Los tiempos han cambiado y lo de la Pascua de Resurrección queda como fiesta laica y poco tiene que ver el recordar el tercer día de la resurrección después de la Crucifixión. Sin embargo, el hombre nunca deja a un lado las fiestas y costumbres en las que encuentra fruición, venga de donde venga. Así, en muchas partes de España ha quedado la costumbre del Huevo de Pascua, que con el tiempo se ha difundido por toda la piel de toro. Costumbre que no solo es de los católicos sino que los mismos judíos la han incorporado a su cena de pascua o Séder para recordar el corazón duro de Ramsés II. Pero si nos retrotraemos a nuestra Edad Media, era habitual regalar en estas fechas huevos pintados, que durante la Cuaresma, ya que no podían comerse en esos días, y así se pintaban para comerlos el Domingo de Resurrección.

Otra de las leyendas de esta costumbre se asocia con la fertilidad. De tal manera, que al coincidir la Pascua con el comienzo de la primavera (periodo ancestralmente asociado a la fertilidad) se ha establecido en toda Europa desde tiempo los huevos pintados en estas fechas de Pascua.

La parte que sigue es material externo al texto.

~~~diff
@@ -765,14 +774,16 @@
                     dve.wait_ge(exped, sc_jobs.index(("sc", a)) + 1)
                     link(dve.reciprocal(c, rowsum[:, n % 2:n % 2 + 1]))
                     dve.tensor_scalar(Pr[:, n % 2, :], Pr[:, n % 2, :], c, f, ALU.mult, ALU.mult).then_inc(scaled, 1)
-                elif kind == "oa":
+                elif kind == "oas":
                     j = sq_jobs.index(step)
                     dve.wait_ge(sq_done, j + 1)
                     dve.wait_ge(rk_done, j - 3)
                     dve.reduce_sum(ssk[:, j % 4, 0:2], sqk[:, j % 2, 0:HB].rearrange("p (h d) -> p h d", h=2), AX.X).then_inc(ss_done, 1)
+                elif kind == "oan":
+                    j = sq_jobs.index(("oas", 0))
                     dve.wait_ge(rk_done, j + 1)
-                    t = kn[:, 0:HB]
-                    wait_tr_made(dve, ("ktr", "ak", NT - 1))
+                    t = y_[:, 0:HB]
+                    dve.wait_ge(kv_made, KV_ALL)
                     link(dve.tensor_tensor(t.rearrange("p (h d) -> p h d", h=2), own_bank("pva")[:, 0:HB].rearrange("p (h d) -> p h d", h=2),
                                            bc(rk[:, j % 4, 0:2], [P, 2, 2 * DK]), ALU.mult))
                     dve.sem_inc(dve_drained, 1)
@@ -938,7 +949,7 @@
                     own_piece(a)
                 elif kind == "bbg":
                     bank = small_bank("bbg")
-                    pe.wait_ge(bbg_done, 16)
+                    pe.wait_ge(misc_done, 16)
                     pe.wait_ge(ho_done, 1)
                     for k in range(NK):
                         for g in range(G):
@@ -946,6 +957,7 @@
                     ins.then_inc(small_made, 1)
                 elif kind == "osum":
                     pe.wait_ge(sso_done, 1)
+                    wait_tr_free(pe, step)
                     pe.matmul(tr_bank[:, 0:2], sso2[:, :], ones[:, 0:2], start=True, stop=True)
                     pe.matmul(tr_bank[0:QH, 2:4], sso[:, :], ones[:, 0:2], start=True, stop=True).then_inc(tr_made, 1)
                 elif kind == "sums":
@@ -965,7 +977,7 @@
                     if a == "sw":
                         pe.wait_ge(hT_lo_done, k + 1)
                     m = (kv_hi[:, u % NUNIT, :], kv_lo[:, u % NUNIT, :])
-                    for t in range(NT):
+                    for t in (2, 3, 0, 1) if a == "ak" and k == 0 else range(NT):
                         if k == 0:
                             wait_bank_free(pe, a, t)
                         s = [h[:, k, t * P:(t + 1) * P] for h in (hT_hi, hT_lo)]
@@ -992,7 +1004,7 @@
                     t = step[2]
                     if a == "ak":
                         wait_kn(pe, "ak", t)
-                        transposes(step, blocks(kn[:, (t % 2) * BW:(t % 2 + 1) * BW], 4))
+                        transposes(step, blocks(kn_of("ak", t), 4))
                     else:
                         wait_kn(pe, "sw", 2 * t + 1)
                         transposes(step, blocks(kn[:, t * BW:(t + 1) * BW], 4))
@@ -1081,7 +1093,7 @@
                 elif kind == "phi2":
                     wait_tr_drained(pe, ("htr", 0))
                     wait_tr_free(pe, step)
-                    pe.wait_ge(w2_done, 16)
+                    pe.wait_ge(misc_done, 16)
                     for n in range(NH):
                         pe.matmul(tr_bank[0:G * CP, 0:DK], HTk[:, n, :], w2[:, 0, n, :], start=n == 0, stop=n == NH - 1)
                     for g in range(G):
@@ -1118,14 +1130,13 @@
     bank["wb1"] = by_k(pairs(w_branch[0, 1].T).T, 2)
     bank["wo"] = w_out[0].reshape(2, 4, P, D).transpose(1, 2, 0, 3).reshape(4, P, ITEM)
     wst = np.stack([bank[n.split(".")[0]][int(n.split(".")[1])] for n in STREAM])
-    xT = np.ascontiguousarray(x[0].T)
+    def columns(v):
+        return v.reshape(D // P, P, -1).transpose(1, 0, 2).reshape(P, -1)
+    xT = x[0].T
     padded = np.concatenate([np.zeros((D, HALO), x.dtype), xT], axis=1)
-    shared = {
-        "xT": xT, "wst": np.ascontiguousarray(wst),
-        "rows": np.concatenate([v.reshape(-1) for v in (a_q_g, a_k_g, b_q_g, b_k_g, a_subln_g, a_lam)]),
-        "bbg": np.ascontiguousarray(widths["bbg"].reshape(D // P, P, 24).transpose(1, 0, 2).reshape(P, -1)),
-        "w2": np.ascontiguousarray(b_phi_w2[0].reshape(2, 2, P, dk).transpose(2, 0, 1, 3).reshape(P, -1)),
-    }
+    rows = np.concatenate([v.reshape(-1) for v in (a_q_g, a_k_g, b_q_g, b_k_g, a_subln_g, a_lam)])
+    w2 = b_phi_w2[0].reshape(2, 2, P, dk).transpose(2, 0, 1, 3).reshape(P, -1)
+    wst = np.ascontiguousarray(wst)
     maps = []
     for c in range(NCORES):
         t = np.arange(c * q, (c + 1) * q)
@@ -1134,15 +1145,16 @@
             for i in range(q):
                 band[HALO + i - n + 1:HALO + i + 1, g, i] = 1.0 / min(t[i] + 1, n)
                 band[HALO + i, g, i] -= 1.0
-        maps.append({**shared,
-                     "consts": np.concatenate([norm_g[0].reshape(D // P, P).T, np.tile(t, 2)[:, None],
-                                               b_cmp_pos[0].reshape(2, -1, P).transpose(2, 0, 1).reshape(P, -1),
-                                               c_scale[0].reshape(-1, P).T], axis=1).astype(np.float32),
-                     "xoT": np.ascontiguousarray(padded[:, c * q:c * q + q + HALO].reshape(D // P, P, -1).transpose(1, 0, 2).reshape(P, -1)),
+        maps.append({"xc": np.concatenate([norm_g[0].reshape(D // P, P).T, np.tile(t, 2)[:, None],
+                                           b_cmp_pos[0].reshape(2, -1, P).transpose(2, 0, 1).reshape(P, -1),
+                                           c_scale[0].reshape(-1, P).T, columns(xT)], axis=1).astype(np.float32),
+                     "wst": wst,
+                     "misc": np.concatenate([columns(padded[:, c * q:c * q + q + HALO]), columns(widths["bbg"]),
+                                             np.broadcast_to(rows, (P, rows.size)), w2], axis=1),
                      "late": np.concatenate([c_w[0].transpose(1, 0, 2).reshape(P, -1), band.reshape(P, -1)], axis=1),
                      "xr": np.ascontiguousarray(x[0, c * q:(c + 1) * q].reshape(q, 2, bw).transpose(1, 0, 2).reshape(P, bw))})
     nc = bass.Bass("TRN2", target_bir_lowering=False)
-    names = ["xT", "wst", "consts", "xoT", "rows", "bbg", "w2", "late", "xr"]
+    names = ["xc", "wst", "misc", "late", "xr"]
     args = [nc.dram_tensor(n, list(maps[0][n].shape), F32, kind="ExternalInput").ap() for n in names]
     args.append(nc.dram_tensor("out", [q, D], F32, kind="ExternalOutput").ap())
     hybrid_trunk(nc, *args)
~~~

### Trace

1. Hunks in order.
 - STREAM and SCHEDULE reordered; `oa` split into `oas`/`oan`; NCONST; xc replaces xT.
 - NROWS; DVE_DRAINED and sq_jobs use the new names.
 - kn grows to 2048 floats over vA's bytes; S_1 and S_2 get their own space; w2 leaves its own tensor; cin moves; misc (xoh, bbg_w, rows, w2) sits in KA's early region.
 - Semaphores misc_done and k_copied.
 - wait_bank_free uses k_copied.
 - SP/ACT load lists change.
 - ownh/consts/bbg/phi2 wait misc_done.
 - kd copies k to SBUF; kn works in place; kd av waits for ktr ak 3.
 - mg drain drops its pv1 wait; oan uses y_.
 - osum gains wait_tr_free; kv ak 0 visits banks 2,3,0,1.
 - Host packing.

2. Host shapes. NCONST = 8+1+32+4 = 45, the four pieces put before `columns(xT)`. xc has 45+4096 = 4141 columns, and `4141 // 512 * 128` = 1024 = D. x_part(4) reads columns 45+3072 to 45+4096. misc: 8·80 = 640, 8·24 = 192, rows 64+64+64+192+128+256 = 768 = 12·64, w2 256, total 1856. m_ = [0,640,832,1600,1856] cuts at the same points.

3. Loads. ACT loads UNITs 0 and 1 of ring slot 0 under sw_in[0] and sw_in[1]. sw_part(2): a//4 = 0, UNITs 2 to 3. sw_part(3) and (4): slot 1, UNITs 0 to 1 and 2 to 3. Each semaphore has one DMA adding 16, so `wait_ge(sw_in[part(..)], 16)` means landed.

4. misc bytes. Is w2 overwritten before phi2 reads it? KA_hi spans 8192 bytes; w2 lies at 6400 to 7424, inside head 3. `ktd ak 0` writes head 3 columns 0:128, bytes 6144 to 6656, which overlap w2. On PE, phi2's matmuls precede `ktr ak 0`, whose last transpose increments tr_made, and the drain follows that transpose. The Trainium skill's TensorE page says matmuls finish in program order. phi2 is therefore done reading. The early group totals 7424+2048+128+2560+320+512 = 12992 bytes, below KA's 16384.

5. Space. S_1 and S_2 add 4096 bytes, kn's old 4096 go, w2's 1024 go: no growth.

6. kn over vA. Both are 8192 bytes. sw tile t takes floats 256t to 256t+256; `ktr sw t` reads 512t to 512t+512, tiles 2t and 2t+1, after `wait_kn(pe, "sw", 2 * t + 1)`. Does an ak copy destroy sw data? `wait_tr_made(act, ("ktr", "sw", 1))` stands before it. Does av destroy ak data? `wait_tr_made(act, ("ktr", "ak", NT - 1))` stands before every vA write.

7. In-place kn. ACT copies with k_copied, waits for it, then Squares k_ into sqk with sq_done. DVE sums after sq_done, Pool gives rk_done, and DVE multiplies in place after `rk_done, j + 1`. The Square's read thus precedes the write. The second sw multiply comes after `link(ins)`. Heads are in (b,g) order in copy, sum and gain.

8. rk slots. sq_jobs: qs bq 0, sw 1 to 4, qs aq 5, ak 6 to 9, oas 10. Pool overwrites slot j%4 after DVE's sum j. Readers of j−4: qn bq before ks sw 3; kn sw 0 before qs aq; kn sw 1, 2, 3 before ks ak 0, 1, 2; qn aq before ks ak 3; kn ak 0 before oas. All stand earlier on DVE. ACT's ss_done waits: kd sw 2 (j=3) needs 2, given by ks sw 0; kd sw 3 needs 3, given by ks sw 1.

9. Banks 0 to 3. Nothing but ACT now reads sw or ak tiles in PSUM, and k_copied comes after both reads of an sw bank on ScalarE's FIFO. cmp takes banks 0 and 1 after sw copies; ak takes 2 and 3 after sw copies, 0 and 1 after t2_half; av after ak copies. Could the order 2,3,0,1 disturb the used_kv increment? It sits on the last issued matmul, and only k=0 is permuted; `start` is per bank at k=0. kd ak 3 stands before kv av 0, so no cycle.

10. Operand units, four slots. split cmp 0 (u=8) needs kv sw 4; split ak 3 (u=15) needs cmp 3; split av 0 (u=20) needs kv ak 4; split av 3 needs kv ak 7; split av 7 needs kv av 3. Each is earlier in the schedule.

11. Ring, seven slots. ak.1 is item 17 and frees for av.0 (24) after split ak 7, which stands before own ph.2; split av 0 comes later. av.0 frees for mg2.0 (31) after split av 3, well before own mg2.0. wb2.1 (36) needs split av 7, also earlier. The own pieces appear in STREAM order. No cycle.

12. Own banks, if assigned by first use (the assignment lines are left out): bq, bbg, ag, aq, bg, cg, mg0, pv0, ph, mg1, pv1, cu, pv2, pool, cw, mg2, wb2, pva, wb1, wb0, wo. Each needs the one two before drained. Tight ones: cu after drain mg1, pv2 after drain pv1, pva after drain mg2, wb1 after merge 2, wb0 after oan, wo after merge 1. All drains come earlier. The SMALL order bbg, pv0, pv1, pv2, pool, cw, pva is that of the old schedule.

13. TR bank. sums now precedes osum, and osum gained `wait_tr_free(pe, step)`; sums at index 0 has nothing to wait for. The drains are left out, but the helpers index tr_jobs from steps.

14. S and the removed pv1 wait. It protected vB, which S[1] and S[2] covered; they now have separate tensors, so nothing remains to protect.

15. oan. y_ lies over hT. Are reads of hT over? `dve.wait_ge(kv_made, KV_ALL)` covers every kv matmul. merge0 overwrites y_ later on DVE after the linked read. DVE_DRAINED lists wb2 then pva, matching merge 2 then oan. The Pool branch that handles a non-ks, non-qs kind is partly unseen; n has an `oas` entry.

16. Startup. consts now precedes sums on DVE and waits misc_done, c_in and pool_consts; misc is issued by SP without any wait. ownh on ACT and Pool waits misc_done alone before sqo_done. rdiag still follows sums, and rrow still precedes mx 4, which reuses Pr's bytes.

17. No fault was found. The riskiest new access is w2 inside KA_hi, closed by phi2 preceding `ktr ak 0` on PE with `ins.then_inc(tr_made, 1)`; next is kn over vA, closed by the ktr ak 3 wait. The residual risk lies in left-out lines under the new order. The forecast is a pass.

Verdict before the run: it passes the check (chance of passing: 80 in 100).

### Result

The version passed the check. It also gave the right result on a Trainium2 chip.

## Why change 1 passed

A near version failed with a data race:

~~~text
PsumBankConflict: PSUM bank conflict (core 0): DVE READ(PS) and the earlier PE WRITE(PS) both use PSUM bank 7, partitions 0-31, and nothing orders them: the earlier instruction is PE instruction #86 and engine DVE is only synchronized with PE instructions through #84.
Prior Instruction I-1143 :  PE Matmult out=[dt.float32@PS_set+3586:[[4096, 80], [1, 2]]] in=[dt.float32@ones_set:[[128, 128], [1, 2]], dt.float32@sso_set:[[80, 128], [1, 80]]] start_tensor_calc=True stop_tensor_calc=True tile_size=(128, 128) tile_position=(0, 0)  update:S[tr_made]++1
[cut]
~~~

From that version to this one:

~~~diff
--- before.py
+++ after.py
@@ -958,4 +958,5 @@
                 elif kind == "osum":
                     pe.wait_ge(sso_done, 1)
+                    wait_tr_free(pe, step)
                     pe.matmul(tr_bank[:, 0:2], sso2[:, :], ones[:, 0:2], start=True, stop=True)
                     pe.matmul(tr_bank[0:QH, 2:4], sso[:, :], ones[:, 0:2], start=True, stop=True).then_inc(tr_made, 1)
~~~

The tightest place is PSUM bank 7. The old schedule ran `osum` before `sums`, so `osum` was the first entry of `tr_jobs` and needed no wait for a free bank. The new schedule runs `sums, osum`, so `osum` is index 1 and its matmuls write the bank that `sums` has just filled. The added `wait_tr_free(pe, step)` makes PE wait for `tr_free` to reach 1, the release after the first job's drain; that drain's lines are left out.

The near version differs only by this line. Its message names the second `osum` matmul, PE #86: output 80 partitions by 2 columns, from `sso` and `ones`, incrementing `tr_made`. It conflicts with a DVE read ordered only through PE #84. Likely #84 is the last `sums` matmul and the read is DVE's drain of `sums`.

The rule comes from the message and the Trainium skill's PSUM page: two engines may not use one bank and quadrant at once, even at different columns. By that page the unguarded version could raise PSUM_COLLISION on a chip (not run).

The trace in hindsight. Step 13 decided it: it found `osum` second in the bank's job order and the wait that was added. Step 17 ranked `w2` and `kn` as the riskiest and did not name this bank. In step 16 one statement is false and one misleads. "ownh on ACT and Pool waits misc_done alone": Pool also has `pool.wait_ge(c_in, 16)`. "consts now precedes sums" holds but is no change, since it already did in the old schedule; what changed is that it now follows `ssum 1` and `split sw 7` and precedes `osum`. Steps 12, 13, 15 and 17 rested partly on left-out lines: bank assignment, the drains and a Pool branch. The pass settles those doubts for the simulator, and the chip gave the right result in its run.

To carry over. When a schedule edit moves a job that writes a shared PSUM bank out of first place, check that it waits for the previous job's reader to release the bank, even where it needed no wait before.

Pero no solo existen la costumbre de los Huevos de Pascua sino también la de los Conejos de Pascua. Esta última se origina de una leyenda que cuenta que en el Santo Sepulcro no solo se enterró Jesús sino que también quedó enterrado un conejo y que éste fue el que primero presenció la Resurrección de Cristo y que salió junto con Jesús del sepulcro. De ahí la costumbre del llamado Conejo de Pascua. Ambas costumbres han arraigado en la sociedad al margen de su origen religioso, y más como una manera festiva como existen otras tantas.

Vuelta a recuerdo de aquellos años en que la edad aún la tenía para enseñarla, veo un gran perol de arroz caldoso repleto de tajadas de pollo poblando el condumio humeante que rodeábamos toda la familia como si fuese un verdadero dios culinario. Y como en mi casa era costumbre todos comíamos del mismo perol, con el protocolo de "cuchara y paso atrás" y de cuando en cuando trago de vino y trozo de pan. Todo un alarde gastronómico-familiar.